** Required work **
Among the entries below, only the lines starting at the one with "wait moves from" and ending at the one with "and both calls", both included, are to be printed exactly.

━━━━━━━━━━━━━━━━━━━━

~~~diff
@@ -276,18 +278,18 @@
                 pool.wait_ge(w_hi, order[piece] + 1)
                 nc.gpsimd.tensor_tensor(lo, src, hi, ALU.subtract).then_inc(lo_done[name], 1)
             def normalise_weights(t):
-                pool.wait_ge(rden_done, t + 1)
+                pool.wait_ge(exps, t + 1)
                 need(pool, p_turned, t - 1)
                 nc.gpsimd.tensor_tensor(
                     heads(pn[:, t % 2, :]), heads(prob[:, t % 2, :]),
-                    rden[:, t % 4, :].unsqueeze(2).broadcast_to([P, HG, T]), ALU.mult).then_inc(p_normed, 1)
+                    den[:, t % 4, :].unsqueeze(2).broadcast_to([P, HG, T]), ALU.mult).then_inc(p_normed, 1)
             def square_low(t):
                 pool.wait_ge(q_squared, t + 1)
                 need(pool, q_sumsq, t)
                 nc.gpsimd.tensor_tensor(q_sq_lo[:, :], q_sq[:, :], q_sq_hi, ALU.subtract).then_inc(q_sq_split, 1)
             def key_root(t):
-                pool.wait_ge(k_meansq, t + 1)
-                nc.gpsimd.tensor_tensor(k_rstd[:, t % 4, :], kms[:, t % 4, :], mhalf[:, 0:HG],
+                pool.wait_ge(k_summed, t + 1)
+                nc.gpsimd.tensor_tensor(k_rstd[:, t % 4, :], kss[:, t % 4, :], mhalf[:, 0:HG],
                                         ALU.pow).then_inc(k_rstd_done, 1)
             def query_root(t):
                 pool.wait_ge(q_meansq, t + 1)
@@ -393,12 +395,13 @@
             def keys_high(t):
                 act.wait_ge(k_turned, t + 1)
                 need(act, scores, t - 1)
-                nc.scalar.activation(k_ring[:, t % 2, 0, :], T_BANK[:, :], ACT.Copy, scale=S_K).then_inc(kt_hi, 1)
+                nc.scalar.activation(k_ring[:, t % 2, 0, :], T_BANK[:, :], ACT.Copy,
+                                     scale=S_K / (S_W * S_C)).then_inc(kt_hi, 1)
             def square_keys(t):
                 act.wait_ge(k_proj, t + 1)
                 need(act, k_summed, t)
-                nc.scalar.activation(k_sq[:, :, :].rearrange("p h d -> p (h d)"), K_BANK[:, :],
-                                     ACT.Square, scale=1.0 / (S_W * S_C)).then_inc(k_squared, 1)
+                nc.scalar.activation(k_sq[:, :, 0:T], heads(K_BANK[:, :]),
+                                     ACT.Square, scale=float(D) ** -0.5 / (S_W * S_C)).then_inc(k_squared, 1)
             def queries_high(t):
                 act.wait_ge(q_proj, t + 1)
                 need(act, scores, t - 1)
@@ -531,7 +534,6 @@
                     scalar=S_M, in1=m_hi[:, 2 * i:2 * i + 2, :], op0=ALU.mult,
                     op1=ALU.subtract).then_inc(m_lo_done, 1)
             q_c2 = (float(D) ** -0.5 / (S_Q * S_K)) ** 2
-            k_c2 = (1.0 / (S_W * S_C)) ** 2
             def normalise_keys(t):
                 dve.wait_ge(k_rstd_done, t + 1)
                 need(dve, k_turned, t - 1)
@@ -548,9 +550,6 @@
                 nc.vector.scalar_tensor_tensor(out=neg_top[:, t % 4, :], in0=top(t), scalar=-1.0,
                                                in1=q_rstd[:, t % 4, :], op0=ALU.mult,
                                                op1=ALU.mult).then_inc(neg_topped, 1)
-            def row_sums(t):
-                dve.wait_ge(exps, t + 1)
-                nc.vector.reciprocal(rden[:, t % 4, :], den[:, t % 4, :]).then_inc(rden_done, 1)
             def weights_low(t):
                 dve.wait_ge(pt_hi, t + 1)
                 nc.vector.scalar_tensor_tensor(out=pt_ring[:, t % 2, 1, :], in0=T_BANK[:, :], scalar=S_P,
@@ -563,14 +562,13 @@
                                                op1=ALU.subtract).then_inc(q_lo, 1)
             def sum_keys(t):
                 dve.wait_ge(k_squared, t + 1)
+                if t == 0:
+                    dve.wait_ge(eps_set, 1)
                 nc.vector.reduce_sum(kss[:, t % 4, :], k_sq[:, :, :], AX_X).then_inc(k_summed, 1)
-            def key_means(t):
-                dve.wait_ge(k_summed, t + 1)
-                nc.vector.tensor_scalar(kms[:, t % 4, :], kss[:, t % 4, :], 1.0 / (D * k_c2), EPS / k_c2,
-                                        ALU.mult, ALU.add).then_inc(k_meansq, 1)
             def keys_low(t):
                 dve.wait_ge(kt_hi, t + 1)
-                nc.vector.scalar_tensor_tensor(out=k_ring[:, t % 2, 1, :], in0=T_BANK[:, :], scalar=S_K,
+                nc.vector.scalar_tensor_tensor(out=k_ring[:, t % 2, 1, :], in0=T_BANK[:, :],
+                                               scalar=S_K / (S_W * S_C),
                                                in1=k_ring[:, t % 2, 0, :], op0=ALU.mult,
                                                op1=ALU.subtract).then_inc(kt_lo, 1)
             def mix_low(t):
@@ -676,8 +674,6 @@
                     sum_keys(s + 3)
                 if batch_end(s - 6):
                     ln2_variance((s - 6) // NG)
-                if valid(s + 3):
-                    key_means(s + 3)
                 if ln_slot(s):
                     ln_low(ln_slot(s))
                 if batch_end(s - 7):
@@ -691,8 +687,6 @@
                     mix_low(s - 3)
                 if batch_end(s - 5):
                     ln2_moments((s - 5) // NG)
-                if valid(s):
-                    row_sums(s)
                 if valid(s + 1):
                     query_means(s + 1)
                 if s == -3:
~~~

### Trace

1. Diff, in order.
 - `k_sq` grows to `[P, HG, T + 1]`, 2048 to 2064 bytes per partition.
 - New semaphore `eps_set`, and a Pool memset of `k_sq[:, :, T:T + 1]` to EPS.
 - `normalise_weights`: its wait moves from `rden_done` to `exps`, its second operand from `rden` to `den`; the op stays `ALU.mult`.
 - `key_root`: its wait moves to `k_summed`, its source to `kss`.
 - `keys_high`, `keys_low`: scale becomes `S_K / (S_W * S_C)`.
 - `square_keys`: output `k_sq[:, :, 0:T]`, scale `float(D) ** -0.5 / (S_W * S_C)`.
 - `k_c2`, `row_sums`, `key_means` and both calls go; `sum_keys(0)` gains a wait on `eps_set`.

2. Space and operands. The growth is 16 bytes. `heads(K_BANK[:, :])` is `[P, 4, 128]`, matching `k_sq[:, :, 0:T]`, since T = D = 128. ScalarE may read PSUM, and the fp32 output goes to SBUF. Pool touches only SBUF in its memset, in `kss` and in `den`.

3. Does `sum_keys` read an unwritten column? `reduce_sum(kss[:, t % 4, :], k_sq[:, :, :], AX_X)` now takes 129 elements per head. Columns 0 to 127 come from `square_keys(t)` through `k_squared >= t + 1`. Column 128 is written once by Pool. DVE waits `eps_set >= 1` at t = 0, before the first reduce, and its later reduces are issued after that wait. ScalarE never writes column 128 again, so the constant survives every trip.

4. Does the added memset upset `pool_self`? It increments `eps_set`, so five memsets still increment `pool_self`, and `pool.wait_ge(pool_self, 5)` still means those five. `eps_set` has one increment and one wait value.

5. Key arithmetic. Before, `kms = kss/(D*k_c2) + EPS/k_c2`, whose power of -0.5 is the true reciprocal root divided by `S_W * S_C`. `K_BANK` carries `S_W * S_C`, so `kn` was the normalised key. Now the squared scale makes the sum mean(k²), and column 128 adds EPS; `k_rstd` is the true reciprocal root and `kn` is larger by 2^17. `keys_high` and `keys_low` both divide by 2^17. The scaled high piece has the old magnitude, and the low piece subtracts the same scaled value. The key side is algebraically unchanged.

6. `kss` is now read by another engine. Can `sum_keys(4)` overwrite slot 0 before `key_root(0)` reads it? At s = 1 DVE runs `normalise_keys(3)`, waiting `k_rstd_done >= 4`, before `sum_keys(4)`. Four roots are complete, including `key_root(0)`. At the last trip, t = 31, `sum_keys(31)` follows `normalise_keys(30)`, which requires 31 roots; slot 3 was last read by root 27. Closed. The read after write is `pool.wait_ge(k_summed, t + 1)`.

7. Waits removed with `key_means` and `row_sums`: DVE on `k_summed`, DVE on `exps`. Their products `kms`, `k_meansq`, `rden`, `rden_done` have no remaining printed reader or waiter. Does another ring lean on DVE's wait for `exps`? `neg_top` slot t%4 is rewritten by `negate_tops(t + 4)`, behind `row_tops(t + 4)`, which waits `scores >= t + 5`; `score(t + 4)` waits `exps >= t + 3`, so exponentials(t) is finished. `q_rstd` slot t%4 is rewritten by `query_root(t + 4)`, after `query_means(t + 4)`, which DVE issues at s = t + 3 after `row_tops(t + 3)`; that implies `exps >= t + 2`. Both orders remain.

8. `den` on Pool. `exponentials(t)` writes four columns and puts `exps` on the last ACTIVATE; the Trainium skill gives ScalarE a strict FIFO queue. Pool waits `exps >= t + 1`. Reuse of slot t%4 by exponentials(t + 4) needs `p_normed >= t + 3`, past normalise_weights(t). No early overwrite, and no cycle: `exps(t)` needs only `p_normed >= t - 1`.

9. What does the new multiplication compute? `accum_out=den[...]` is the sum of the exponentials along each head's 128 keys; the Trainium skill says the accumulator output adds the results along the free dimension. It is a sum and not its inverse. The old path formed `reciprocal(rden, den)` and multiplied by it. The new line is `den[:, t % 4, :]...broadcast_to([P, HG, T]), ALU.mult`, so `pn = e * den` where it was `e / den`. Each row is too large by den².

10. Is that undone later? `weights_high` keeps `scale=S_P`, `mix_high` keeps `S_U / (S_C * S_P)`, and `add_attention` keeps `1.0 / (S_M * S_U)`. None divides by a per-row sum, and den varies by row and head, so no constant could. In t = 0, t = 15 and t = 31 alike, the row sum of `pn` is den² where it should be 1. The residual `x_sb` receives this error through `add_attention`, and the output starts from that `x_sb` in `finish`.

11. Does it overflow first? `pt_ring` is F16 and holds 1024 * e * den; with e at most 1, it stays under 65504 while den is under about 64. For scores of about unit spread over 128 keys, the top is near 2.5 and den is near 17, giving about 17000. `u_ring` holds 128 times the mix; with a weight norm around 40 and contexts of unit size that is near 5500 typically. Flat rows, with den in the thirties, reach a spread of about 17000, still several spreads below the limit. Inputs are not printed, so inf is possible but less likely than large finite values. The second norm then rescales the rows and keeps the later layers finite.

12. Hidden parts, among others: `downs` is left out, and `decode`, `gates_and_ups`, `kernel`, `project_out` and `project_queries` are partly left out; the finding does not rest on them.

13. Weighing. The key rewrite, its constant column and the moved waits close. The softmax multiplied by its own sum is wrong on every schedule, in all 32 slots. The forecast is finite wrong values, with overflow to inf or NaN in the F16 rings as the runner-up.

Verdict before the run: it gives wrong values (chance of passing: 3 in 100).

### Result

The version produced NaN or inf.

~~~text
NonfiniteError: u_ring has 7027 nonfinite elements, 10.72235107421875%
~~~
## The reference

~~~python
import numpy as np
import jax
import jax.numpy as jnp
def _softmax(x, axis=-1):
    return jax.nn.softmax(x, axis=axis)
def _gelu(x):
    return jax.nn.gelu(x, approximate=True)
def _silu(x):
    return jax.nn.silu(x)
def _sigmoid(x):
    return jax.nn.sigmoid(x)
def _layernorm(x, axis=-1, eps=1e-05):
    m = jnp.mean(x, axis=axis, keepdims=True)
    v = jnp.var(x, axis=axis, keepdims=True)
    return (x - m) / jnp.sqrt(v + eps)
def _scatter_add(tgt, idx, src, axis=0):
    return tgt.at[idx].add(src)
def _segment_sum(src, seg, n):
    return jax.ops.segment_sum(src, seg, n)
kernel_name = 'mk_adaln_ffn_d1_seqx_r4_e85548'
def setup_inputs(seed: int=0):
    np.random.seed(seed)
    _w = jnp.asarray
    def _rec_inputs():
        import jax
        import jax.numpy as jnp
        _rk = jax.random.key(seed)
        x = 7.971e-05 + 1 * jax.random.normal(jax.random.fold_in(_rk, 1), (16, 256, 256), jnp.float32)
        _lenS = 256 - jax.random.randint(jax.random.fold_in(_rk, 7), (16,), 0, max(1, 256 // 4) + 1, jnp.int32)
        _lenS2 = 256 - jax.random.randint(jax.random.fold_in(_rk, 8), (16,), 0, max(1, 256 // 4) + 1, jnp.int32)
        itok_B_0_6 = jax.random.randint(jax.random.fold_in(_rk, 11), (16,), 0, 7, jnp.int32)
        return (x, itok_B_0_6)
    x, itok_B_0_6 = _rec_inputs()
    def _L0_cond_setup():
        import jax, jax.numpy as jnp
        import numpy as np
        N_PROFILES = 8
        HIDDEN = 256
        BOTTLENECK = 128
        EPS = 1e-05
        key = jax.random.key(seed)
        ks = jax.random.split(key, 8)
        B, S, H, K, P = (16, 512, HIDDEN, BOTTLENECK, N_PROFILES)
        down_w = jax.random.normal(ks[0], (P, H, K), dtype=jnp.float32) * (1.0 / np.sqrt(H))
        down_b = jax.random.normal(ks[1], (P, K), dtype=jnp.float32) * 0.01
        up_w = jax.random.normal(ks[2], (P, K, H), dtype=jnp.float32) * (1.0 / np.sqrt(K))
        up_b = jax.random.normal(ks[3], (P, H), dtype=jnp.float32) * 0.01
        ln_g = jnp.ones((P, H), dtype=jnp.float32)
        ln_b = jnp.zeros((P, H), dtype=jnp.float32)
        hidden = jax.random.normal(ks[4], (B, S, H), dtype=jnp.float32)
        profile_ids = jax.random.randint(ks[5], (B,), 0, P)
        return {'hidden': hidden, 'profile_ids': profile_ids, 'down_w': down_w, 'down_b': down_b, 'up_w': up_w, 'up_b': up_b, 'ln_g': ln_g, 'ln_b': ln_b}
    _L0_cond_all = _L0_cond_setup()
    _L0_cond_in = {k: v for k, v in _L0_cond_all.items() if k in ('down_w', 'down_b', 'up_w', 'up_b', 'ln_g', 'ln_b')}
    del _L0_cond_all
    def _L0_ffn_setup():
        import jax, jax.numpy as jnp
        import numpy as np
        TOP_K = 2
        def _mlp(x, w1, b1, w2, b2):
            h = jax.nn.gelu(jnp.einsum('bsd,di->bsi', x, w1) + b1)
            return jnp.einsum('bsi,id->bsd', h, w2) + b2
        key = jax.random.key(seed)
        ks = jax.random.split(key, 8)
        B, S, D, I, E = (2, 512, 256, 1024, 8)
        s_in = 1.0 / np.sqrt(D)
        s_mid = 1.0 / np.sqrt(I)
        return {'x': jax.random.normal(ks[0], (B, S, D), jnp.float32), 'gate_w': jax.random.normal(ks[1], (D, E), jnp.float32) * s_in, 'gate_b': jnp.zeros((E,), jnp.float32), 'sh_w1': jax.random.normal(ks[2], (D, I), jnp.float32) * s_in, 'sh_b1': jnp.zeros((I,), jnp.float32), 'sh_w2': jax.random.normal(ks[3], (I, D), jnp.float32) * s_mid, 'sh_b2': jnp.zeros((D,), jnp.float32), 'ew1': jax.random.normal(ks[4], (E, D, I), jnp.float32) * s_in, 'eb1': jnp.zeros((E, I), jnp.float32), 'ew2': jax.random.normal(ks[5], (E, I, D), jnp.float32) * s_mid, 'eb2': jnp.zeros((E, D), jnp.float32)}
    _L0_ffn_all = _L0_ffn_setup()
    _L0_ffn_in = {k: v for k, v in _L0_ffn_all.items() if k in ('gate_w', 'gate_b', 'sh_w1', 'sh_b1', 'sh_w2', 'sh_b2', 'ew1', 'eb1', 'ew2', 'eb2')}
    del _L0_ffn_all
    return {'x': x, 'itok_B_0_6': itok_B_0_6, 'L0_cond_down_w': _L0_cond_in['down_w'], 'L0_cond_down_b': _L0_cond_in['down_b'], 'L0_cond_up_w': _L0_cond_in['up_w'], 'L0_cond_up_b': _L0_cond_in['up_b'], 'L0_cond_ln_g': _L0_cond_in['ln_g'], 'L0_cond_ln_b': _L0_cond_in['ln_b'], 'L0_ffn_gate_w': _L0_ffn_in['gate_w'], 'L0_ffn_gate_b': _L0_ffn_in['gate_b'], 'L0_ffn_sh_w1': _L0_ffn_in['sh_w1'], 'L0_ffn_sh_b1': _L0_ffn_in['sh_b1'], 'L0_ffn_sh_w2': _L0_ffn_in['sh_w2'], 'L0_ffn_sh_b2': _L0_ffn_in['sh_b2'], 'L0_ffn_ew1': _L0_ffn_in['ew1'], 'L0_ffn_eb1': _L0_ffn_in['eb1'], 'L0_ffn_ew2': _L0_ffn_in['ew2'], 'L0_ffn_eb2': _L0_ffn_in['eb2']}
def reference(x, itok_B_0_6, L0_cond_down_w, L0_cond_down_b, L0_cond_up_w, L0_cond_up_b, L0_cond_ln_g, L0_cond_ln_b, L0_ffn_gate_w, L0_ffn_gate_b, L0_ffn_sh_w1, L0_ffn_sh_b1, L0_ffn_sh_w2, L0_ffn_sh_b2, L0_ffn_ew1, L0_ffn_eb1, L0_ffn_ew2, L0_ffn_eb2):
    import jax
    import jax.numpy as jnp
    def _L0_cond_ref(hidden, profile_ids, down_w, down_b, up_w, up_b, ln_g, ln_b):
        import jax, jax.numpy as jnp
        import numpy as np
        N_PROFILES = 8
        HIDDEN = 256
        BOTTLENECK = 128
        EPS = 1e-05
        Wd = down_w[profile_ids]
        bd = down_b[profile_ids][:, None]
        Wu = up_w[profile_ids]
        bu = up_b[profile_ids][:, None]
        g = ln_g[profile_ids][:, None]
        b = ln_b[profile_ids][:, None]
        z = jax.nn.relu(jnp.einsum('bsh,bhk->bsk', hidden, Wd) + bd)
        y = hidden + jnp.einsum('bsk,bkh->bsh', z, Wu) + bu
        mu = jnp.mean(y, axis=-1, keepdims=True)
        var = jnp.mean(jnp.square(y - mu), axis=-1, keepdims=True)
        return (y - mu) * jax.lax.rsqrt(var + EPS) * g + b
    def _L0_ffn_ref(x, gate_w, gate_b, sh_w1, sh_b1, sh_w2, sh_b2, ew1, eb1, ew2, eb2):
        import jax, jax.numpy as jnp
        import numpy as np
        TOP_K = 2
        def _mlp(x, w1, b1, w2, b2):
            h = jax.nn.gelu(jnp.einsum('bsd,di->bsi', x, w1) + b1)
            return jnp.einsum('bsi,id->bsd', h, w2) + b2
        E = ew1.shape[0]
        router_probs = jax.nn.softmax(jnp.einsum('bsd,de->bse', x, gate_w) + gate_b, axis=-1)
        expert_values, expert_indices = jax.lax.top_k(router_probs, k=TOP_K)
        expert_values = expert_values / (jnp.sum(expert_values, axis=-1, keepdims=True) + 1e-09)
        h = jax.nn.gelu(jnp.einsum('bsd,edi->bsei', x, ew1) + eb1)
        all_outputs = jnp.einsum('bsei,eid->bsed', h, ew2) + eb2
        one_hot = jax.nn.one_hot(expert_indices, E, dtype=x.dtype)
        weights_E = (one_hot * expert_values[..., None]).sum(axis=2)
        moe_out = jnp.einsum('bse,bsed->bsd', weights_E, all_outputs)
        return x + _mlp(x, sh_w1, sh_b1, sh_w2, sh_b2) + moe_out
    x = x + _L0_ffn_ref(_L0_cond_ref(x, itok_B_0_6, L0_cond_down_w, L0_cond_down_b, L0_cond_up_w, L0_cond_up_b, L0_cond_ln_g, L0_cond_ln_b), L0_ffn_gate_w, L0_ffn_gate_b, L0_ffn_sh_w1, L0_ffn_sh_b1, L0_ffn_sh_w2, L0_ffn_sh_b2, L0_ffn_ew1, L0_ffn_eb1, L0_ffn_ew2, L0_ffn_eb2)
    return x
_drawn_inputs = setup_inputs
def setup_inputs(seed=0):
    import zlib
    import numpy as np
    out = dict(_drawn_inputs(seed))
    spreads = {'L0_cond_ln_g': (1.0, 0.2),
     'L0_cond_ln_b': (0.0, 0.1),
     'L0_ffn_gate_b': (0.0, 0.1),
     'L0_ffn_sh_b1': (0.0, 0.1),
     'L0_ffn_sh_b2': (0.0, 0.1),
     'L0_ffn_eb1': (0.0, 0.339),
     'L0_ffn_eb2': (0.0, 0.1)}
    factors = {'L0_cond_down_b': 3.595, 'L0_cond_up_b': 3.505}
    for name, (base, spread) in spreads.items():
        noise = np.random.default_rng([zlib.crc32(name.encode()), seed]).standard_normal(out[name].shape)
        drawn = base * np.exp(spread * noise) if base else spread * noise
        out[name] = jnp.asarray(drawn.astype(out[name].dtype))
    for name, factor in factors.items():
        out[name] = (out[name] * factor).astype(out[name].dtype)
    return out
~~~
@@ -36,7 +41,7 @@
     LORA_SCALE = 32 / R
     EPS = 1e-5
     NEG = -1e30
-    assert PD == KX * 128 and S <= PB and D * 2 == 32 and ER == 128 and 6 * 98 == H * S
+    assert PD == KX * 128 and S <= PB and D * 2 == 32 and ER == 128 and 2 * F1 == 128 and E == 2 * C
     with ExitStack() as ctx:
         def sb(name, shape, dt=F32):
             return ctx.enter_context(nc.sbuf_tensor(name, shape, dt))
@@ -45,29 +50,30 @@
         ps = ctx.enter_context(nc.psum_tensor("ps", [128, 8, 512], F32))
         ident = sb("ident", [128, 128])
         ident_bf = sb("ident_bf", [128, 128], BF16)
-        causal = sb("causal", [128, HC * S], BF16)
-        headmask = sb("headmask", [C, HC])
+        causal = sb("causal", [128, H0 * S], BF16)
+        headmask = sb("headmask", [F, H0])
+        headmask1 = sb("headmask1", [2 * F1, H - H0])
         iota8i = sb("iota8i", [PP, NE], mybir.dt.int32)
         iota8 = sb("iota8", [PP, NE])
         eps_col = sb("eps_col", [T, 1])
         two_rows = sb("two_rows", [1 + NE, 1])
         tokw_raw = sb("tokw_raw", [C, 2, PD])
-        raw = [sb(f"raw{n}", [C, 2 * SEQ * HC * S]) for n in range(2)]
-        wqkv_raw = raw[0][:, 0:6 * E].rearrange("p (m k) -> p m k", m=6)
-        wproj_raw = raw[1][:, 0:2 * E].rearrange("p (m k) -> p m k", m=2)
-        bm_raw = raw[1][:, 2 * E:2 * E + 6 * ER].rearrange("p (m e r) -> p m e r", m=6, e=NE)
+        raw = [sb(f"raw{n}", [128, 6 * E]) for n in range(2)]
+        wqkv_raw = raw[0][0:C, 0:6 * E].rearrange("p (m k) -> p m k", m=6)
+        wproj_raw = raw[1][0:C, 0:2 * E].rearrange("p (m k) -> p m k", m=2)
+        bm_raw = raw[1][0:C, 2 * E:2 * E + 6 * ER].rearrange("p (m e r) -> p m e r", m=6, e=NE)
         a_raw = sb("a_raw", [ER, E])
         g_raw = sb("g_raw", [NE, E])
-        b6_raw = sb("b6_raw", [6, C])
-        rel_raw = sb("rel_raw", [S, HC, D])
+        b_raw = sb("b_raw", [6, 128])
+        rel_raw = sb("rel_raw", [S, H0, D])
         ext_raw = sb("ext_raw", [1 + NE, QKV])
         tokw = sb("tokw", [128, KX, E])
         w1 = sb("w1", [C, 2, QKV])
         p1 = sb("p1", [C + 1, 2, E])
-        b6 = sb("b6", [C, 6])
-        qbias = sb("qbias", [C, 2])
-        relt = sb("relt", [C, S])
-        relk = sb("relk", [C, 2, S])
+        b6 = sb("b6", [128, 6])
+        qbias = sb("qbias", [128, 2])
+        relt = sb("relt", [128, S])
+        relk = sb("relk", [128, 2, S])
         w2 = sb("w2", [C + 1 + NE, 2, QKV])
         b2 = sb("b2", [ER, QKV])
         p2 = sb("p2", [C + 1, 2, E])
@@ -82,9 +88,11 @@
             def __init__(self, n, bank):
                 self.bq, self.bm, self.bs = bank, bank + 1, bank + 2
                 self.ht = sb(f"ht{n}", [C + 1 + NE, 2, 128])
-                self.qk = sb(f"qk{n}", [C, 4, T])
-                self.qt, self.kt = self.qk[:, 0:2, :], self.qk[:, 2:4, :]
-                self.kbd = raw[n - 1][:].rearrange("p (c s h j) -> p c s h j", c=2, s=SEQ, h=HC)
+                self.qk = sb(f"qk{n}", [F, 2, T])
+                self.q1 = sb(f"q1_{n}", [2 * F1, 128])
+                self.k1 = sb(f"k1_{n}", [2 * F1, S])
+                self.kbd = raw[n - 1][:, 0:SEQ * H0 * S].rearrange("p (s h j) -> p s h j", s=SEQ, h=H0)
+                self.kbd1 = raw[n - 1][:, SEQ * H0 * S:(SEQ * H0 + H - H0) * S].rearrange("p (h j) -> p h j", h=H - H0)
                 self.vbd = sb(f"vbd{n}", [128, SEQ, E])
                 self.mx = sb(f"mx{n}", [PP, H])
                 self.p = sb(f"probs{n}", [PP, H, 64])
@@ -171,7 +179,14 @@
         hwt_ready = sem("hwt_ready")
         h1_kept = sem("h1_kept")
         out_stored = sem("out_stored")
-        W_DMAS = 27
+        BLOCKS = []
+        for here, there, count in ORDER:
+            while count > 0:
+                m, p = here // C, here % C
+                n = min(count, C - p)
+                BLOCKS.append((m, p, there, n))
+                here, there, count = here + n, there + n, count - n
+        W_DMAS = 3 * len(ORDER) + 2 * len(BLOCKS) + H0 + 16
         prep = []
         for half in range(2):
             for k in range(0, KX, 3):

━━━━━━━━━━━━━━━━━━━━

** Finished task **
 - `normalise_weights`: its wait moves from `rden_done` to `exps`, its second operand from `rden` to `den`; the op stays `ALU.mult`.
 - `key_root`: its wait moves to `k_summed`, its source to `kss`.
 - `keys_high`, `keys_low`: scale becomes `S_K / (S_W * S_C)`.
 - `square_keys`: output `k_sq[:, :, 0:T]`, scale `float(D) ** -0.5 / (S_W * S_C)`.
 - `k_c2`, `row_sums`, `key_means` and both calls go; `sum_keys(0)` gains a wait on `eps_set`.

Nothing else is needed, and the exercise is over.